False positive: Too much cassava will be destroyed although they are healthy (loss in income).

To balance the two short comings we will use F-score that is the harmonic mean of precision and recall. Due to its bias as an evaluation metric F1-score would not a good score to measure accuracy, because recall and precision are evenly weighted.

The F-beta score is the weighted harmonic mean of precision and recall, reaching its optimal value at 1 and its worst value at 0. The beta parameter determines the weight of recall in the combined score. beta less than 1 lends more weight to precision, while beta greater than 1 favors recall (beta near to zero considers only precision, beta near to +inf only recall).

The two other commonly used F measures are the F2-score, which weights recall higher than precision, and the F0.5-score, which puts more emphasis on precision than recall. Since we want to put more emphasis on recall than on precision the F2-score will be the best metric in our case.

Exploratory Data Analysis

In this project, for the classification of cassava leaves as healthy and unhealthy through deep learning classification algorithms, a dataset of 21,397 labeled images collected during a regular survey in Uganda is introduced (5,656 training set and 15,741 test set). Most images were crowd-sourced from farmers taking photos of their gardens, and annotated by experts at the National Crops Resources Research Institute (NaCRRI) in collaboration with the AI lab at Makerere University, Kampala.

Data Distribution:

Data Imbalance: From our EDA we have observed an imbalance in the dataset, where CMD has 2,658 observations that account for about 46.99 percent, CBB 8.24 percent (466 observations), CBSD 25.51 percent (1,443 observations) CGM 13.67 percent (773 observation) and Healthy 5.59 percent ( observations).

Missing Values: From our data analysis we have see that there are no missing values.
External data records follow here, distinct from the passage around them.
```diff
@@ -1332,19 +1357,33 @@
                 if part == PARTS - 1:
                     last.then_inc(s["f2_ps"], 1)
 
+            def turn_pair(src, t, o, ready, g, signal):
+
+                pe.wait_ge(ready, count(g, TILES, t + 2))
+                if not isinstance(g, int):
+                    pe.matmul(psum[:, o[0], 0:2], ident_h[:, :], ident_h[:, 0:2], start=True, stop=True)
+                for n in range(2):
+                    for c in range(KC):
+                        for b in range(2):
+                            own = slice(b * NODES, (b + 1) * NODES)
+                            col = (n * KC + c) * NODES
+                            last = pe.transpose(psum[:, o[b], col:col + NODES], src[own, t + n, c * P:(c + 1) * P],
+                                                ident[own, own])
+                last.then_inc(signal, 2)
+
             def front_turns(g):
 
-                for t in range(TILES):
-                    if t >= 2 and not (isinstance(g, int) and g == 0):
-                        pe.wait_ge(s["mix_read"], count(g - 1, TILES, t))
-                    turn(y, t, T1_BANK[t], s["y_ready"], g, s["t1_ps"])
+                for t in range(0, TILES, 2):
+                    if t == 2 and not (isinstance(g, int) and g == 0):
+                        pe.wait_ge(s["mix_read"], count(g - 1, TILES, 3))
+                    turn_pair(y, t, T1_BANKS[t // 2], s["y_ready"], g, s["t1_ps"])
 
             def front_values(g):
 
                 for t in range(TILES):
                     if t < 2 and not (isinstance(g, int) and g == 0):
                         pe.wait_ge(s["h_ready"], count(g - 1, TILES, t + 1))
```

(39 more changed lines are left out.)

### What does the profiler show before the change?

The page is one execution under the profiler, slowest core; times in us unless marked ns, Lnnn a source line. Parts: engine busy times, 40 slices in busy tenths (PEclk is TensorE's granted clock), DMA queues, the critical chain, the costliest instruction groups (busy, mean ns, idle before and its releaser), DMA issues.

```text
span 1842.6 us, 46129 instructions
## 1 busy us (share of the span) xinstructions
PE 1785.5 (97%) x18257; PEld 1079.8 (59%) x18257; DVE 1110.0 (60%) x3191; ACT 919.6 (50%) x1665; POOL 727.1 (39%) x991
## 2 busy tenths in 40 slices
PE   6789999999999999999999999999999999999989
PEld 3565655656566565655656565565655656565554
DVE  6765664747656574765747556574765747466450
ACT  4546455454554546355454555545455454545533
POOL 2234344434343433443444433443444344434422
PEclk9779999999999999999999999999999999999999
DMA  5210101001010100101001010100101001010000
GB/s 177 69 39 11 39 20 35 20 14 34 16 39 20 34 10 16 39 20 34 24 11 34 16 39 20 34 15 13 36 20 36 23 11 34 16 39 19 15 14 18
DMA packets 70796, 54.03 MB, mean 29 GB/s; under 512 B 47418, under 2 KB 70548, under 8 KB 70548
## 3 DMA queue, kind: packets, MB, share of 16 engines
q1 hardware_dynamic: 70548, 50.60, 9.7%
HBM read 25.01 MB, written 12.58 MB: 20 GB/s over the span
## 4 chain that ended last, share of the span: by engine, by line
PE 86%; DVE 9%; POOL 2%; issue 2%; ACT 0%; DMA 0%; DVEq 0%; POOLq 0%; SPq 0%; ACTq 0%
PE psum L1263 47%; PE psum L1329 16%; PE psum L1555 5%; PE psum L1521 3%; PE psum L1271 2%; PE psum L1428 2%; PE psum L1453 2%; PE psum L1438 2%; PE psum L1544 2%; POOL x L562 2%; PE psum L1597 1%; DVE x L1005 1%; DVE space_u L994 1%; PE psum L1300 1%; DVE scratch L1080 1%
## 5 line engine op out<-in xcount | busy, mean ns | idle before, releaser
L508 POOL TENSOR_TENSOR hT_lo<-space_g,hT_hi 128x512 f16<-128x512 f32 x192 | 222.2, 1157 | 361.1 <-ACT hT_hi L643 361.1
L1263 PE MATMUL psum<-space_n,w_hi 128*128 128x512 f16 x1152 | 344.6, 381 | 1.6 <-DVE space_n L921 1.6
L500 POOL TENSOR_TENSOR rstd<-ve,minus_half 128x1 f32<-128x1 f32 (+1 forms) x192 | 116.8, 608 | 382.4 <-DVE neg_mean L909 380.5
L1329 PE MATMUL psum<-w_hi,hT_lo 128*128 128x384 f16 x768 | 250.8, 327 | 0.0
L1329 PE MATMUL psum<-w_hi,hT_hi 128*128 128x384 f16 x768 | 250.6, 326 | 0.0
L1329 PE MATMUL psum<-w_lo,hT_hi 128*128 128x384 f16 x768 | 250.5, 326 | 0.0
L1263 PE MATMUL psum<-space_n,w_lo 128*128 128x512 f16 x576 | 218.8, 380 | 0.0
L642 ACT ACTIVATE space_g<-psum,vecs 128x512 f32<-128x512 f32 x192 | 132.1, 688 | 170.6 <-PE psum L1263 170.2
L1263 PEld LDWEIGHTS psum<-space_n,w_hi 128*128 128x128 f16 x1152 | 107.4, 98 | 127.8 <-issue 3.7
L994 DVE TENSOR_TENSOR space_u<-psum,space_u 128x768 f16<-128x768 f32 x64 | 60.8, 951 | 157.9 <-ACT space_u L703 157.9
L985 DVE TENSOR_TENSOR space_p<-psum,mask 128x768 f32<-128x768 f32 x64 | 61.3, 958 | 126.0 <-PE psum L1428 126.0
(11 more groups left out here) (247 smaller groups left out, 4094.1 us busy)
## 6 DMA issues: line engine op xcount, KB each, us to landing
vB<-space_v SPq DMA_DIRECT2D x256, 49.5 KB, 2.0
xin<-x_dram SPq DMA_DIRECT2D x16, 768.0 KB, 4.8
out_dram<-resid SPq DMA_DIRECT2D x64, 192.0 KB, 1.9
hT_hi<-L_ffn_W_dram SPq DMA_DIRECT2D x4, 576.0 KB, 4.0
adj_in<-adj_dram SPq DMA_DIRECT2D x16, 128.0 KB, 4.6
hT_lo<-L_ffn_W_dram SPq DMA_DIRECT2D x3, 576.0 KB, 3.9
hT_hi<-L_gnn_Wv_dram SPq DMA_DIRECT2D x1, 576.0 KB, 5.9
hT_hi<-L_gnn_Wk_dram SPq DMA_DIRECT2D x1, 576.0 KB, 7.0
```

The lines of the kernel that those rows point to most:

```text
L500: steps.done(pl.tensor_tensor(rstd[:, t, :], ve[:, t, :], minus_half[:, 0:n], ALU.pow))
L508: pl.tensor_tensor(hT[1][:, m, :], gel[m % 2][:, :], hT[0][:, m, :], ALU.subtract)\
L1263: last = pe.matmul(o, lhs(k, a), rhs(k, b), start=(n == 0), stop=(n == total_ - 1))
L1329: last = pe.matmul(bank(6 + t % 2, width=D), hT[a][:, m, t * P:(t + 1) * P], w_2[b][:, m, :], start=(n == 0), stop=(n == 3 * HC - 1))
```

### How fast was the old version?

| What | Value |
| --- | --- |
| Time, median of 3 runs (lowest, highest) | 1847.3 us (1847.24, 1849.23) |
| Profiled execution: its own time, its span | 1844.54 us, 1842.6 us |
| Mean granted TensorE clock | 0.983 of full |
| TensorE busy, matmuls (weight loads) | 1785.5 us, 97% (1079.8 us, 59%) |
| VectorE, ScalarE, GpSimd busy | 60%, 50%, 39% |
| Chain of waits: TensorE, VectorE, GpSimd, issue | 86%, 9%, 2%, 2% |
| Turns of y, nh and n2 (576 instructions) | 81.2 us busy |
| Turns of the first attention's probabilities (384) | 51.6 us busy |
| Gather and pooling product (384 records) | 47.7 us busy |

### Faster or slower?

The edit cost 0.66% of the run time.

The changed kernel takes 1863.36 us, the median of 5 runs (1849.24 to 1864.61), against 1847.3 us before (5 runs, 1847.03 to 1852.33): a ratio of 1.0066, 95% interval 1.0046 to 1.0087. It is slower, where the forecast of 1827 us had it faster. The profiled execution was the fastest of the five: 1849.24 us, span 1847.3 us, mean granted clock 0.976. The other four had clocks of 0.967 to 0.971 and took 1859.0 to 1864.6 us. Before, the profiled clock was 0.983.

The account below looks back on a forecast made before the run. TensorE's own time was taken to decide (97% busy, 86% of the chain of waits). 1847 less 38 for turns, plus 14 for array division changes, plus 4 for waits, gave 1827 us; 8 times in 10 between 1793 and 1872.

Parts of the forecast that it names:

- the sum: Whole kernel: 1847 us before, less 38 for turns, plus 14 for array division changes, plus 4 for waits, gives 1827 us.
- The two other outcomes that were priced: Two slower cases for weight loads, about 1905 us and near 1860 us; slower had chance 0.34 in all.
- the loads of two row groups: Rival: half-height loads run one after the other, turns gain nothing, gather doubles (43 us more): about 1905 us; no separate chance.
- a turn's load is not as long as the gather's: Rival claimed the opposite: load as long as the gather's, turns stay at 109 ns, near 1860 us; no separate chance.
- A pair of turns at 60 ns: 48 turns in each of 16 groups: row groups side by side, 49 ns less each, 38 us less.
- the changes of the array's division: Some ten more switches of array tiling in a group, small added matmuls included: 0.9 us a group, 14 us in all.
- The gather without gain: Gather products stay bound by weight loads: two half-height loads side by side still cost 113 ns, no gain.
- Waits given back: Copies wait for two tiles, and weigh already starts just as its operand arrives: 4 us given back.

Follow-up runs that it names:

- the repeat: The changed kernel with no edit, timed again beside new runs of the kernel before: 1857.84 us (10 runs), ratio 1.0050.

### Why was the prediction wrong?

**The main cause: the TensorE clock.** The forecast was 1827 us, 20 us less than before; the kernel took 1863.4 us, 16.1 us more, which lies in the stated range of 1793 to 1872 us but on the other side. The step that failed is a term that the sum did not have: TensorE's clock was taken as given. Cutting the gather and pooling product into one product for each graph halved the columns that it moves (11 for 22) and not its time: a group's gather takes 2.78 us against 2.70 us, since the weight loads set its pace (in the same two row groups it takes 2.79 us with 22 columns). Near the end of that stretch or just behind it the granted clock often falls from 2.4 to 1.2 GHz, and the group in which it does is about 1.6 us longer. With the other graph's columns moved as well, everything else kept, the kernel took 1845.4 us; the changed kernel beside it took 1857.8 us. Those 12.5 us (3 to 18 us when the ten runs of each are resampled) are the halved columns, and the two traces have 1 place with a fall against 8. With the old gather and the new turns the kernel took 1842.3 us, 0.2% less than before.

Image Quality: In our dataset we observed images of poor quality that could have impact in our model prediction. To solve this problem, we employed a lagrangian transformation to filter-out blurry images.

Data Cleanness: We have observed that there are parts of cassava plant and other objects that should not belong to the dataset. This also will have to some extent a negative impact on model accuracy during training.

Baseline Models Selection

Baseline Model:

The baseline model is a simple sanity check that consists of comparing one’s estimator against simple rules of thumb. The target is, to beat the dummy classifier that makes predictions using simple rules. DummyClassifier implements simple strategies for classification as:

  • stratified generates random predictions by respecting the training set class distribution.
  • most_frequent always predicts the most frequent label in the training set.

From our dataset the probability of getting CMD is 46.99%, that of CBB 8.24%, CBSD 25.51%, CGM 13.67% and a Healthy one 5.59%. Our baseline model is a probability function where its prediction is based on a label with the highest probability rate which is CMD(3). However, due to the imbalanced nature of our dataset accuracy can be a misleading metric in our modeling.